Iceland Tackles ‘Invisible’ Trafficking

Trafficked persons in Iceland often live in cramped living conditions and work up to 16 hours a day. Credit: Sunbeam photos/CC-BY-2.0

REYKJAVIK, Dec 27 2012 (IPS) - For 18 months, a Chinese immigrant named Xing Haiou slept on a massage table in a windowless room in Reykjavik after completing his 12-hour workday.

Brought to Iceland by his distant relative, Lina Jia, Haiou received no wages between June 2002 and December 2003, although Jia paid his parents a monthly pittance for “borrowing” their son to work in her massage parlour.

Xing Haiou eventually accused Jia of non-payment of salary, and received a sum equivalent to 18 months’ work at minimum wage, including overtime.

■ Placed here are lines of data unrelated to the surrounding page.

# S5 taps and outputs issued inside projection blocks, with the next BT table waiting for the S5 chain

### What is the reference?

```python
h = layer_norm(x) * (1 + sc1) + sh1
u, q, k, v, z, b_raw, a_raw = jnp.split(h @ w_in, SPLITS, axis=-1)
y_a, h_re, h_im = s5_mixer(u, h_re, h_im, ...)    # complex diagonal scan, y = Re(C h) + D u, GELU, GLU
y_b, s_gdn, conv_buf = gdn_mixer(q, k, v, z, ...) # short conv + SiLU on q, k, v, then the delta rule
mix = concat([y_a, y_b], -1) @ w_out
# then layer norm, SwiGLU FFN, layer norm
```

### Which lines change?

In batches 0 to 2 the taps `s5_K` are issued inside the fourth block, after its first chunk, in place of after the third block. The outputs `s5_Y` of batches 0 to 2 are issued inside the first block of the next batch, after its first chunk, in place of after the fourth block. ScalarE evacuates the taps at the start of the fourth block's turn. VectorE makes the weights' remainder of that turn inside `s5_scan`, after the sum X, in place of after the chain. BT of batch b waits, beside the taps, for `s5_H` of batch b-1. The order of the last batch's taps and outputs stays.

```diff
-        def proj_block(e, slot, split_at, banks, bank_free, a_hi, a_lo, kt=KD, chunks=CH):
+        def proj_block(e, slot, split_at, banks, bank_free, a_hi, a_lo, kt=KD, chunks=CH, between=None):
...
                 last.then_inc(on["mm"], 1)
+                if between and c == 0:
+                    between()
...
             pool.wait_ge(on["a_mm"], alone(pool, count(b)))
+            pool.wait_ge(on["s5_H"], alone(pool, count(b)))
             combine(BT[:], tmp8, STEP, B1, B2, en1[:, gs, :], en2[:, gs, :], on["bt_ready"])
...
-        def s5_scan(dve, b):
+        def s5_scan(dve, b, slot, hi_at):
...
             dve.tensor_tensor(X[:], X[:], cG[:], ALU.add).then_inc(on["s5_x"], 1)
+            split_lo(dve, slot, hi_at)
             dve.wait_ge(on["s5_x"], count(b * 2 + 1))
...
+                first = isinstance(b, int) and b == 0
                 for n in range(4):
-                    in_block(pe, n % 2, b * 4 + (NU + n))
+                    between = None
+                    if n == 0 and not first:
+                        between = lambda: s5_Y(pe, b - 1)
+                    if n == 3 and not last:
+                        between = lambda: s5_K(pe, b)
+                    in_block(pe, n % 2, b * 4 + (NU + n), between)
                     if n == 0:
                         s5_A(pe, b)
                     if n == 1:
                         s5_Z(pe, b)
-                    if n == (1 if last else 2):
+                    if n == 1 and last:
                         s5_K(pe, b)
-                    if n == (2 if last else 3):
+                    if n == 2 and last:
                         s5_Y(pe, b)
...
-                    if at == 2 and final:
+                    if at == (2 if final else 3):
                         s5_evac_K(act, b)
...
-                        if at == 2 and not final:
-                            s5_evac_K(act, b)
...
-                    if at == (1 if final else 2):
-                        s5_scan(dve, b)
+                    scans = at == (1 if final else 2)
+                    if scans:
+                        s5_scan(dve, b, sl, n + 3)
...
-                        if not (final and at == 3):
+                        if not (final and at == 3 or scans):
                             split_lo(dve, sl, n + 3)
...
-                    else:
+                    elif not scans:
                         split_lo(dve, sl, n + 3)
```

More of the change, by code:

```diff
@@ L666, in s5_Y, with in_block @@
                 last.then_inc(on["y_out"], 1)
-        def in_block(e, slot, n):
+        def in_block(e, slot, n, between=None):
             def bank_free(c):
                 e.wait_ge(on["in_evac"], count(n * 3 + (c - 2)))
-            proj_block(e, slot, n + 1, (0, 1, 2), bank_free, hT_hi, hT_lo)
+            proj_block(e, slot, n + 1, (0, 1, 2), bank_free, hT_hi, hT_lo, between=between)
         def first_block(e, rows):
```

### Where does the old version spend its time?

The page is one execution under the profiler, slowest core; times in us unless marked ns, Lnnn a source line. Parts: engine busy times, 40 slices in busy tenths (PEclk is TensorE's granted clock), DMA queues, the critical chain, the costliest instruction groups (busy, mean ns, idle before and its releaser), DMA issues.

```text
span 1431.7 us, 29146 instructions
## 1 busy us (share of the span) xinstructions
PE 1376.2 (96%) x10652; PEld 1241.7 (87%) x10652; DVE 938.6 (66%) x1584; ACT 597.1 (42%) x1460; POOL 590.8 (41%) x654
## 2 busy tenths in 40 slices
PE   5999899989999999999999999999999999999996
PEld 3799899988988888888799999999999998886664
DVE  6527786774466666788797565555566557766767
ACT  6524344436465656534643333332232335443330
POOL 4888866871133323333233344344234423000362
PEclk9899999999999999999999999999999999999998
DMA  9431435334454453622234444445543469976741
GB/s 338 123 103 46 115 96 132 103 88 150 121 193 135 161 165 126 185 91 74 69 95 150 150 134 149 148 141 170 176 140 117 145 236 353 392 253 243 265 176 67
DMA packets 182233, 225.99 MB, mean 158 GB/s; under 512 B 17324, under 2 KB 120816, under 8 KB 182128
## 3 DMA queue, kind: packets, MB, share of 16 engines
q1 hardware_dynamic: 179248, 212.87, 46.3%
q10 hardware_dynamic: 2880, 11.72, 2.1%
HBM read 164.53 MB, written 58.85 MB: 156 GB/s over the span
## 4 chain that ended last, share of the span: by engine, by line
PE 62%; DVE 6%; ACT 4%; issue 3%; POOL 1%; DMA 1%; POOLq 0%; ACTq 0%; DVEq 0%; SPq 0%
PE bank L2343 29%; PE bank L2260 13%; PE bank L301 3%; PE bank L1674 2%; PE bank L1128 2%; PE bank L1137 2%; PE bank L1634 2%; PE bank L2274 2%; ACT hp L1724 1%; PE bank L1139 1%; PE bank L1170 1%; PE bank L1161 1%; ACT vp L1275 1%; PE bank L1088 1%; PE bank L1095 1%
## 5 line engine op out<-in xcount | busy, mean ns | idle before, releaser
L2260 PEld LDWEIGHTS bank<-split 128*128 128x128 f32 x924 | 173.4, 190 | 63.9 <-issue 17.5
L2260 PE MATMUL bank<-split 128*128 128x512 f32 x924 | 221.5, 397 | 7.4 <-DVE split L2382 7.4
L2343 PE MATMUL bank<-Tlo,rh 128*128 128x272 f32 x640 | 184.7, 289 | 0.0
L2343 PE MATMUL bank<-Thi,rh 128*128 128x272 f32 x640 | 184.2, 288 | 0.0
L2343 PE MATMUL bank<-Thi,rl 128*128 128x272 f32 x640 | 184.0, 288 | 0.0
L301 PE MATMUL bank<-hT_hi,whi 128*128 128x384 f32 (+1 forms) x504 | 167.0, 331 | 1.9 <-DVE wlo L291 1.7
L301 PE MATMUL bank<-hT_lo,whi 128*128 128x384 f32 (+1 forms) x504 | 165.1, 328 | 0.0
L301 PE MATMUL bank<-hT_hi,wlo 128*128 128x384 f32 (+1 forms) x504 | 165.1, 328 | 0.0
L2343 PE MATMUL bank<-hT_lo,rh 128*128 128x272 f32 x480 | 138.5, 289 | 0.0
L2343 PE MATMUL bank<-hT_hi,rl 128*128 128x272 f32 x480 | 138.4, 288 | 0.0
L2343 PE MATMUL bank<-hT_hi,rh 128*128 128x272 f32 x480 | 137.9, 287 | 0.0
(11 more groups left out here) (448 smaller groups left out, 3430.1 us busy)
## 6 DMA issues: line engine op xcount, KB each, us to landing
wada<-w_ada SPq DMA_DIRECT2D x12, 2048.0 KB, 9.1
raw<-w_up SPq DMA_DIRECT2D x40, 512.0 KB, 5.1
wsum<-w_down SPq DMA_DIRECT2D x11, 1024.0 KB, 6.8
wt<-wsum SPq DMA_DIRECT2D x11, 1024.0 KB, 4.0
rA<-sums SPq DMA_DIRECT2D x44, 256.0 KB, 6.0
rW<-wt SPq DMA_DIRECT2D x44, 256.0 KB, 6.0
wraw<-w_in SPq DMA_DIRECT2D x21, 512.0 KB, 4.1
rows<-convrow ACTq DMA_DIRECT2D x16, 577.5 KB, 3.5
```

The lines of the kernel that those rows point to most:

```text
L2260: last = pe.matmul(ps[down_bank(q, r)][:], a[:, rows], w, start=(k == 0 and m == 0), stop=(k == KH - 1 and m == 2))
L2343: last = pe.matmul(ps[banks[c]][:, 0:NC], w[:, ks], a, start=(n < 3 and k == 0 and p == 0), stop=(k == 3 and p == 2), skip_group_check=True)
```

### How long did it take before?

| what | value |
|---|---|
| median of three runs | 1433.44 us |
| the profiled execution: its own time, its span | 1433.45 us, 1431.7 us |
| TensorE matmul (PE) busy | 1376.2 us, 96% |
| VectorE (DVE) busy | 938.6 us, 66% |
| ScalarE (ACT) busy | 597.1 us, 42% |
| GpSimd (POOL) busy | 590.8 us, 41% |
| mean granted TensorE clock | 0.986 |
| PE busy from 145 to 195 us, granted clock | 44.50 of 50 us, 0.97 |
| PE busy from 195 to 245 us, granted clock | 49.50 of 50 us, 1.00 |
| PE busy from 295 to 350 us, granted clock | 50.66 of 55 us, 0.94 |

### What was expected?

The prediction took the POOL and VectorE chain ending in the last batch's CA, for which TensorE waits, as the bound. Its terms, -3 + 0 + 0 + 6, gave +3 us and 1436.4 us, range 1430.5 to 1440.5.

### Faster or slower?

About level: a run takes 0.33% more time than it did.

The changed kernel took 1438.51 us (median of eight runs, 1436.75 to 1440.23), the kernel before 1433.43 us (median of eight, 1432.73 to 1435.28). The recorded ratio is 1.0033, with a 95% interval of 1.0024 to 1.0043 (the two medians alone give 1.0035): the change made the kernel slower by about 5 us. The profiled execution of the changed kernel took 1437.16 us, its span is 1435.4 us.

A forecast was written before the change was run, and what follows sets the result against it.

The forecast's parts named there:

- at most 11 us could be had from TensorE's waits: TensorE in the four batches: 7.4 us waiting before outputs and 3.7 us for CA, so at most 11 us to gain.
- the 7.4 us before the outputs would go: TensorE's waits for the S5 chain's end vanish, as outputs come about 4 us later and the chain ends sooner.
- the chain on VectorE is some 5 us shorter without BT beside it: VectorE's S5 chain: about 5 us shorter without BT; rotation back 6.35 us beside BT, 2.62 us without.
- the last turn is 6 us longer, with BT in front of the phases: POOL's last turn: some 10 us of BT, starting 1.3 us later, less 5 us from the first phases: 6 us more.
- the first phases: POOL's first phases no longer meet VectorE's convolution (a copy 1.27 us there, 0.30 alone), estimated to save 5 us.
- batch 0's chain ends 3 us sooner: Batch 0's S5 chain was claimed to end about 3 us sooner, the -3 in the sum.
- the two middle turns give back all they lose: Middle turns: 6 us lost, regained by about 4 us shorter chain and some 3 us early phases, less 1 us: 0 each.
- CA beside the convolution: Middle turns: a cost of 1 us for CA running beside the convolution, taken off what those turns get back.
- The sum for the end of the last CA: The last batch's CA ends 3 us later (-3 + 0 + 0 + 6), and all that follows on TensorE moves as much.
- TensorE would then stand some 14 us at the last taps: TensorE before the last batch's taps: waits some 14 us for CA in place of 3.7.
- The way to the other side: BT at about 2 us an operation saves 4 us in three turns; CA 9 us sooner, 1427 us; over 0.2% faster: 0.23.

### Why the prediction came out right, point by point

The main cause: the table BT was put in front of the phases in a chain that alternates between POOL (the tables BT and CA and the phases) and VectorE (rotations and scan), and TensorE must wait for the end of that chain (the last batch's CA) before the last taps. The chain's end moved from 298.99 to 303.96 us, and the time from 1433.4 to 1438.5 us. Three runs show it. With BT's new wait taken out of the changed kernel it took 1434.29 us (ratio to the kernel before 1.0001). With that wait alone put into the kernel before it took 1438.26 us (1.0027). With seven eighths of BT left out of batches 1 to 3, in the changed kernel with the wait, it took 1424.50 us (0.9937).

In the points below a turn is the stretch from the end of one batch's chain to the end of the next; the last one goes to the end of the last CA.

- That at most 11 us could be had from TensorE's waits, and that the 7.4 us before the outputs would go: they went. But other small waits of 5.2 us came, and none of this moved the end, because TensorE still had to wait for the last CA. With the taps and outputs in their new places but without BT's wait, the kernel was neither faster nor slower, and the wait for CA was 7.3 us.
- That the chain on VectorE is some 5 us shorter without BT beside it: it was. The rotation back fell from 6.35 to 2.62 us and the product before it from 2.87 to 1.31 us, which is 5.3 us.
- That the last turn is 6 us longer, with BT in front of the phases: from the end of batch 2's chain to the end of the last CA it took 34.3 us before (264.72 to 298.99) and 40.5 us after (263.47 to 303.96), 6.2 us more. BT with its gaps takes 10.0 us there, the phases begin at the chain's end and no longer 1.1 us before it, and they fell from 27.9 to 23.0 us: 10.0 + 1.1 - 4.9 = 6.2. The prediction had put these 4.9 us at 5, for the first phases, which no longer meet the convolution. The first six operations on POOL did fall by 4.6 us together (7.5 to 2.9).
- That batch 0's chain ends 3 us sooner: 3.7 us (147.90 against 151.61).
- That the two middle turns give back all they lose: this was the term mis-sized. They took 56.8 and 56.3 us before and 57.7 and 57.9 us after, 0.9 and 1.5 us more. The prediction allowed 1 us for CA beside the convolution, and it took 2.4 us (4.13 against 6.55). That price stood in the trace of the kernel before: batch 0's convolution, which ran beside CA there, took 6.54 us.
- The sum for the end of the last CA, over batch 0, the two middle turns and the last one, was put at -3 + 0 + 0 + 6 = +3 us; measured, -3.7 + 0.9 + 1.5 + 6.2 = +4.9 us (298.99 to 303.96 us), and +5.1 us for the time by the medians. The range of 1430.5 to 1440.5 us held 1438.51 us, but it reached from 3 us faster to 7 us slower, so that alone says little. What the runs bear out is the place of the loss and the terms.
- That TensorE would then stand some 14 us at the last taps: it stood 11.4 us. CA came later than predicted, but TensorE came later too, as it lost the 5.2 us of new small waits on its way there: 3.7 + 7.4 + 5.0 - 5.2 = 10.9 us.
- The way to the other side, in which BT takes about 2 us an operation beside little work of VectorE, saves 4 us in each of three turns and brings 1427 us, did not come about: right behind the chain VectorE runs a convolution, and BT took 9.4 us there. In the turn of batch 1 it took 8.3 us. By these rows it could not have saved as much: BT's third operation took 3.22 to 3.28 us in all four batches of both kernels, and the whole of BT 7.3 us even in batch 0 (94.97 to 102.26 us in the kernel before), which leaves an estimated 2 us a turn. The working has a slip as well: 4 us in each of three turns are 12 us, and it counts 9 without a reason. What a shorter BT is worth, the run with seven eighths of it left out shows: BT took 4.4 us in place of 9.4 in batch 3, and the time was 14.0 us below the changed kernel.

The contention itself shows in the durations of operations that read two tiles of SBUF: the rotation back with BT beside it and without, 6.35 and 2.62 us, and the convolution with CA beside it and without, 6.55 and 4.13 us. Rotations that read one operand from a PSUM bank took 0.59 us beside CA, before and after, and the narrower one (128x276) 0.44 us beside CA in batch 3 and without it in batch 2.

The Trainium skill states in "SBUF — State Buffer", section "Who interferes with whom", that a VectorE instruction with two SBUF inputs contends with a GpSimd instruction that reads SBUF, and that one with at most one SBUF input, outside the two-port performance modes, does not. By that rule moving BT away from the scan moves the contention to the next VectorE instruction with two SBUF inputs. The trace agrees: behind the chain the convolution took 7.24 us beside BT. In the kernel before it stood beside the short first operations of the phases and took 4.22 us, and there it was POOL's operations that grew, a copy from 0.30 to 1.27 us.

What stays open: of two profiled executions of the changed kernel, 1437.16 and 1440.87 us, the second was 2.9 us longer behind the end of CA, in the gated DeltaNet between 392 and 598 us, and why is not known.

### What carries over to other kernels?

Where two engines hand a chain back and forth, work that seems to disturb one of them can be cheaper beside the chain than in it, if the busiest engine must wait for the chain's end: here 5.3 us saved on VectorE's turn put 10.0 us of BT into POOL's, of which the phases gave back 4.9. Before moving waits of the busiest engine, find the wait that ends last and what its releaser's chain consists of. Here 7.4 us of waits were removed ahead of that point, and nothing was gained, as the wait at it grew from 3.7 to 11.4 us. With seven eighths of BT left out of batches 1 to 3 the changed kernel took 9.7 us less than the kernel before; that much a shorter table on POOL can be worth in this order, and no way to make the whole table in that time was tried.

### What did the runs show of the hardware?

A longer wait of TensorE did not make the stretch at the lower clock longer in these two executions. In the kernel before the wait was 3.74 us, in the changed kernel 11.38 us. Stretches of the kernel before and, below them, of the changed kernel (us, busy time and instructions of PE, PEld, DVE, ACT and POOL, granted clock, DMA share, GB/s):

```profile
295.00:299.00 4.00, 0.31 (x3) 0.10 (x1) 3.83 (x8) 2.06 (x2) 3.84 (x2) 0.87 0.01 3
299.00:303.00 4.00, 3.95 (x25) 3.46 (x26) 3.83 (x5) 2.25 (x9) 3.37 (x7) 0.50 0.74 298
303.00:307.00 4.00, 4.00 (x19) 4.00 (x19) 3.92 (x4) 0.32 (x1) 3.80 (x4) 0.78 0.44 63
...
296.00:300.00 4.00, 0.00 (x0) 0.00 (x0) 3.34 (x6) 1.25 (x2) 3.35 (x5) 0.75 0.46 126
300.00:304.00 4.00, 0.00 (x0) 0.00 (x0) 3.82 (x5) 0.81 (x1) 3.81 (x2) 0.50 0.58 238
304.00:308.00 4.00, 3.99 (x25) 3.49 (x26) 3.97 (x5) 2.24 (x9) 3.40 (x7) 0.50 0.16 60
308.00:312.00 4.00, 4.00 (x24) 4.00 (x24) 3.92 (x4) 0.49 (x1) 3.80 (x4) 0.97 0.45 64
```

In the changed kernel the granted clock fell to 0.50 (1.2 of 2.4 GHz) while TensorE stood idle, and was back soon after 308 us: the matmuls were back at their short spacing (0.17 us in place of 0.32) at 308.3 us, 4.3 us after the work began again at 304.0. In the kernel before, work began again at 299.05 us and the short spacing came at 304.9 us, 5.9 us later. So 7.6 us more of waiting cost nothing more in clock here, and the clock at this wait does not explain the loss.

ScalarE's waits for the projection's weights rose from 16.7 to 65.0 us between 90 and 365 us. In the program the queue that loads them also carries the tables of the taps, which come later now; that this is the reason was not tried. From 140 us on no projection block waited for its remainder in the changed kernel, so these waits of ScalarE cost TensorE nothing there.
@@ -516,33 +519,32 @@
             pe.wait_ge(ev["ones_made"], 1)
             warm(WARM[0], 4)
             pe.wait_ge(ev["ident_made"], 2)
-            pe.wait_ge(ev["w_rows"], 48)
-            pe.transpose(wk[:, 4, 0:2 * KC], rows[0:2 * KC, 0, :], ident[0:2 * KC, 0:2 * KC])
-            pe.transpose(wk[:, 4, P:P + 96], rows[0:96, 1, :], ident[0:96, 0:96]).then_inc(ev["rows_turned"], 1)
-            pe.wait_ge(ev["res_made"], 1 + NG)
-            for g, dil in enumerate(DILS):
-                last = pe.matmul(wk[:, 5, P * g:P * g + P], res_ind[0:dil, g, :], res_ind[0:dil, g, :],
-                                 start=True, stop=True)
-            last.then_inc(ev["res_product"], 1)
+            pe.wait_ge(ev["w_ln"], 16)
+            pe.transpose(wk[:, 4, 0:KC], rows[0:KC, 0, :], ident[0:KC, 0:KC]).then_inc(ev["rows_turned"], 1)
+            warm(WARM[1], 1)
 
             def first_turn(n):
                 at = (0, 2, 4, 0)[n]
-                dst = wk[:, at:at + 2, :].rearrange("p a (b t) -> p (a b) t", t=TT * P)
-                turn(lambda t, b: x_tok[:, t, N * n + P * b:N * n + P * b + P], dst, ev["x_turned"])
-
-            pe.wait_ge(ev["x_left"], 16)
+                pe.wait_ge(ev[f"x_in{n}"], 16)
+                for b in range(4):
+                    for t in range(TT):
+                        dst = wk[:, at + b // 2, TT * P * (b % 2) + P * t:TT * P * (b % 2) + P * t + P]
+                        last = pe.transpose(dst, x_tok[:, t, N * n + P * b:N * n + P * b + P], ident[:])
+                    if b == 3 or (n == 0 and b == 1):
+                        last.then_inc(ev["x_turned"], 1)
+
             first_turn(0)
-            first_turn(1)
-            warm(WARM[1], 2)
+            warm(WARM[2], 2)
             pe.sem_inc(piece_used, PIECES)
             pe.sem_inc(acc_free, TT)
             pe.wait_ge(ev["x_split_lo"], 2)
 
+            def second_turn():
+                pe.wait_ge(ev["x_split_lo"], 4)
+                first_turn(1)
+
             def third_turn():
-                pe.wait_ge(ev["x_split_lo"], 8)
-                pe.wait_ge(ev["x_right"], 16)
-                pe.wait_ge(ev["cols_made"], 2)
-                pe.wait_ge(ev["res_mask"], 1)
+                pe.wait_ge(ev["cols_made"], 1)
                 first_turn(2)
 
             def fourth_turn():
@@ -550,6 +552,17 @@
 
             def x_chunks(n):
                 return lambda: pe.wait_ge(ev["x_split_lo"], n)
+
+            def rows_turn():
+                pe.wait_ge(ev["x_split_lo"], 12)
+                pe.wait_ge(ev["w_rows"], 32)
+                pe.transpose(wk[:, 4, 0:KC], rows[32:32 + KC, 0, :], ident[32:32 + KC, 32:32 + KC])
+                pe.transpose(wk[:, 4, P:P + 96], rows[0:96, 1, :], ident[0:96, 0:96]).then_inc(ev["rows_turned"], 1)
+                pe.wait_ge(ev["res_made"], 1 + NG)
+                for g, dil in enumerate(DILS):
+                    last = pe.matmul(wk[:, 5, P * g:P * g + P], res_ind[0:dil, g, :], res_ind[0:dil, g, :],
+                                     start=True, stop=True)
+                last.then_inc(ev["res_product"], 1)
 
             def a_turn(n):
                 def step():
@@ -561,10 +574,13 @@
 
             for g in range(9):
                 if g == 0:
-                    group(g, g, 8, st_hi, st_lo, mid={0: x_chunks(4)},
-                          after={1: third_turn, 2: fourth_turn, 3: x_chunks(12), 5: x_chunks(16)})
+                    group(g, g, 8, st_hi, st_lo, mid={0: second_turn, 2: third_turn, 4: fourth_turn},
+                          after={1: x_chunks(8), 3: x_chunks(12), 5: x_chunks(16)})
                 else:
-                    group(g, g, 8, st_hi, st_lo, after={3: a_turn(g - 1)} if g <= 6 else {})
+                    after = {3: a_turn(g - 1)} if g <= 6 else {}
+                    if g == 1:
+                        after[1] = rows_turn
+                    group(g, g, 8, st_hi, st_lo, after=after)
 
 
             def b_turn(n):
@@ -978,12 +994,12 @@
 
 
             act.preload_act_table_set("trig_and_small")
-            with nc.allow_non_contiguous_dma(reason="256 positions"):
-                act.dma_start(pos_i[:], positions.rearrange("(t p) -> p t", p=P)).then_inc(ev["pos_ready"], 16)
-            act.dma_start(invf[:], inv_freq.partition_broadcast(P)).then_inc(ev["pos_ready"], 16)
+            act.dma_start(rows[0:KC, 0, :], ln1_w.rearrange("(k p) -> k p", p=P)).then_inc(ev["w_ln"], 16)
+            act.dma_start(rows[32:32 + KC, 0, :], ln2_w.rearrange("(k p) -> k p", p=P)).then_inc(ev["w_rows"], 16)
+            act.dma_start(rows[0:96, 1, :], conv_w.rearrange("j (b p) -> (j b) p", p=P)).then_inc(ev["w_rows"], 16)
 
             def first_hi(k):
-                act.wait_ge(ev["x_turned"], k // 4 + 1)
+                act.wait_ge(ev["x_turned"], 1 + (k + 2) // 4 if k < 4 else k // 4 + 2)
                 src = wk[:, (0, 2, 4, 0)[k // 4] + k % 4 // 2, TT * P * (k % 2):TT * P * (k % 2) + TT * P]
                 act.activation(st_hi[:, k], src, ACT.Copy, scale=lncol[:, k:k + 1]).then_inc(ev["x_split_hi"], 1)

At the time, he was not formally recognised as a victim of trafficking and forced labour. Today, authorities in Iceland are making a concerted effort to broaded the definition of those terms to better protect victims and survivors.

According to one source, who spoke to IPS under strict condition of anonymity, three questions can determine whether or not human trafficking has occurred: what was actually being done to the person, what methods were used, and what was the purpose of it?

The Icelandic police’s guidelines for trafficking are largely derived from the Norwegian ‘Guide to Identification of Possible Victims of Trafficking’.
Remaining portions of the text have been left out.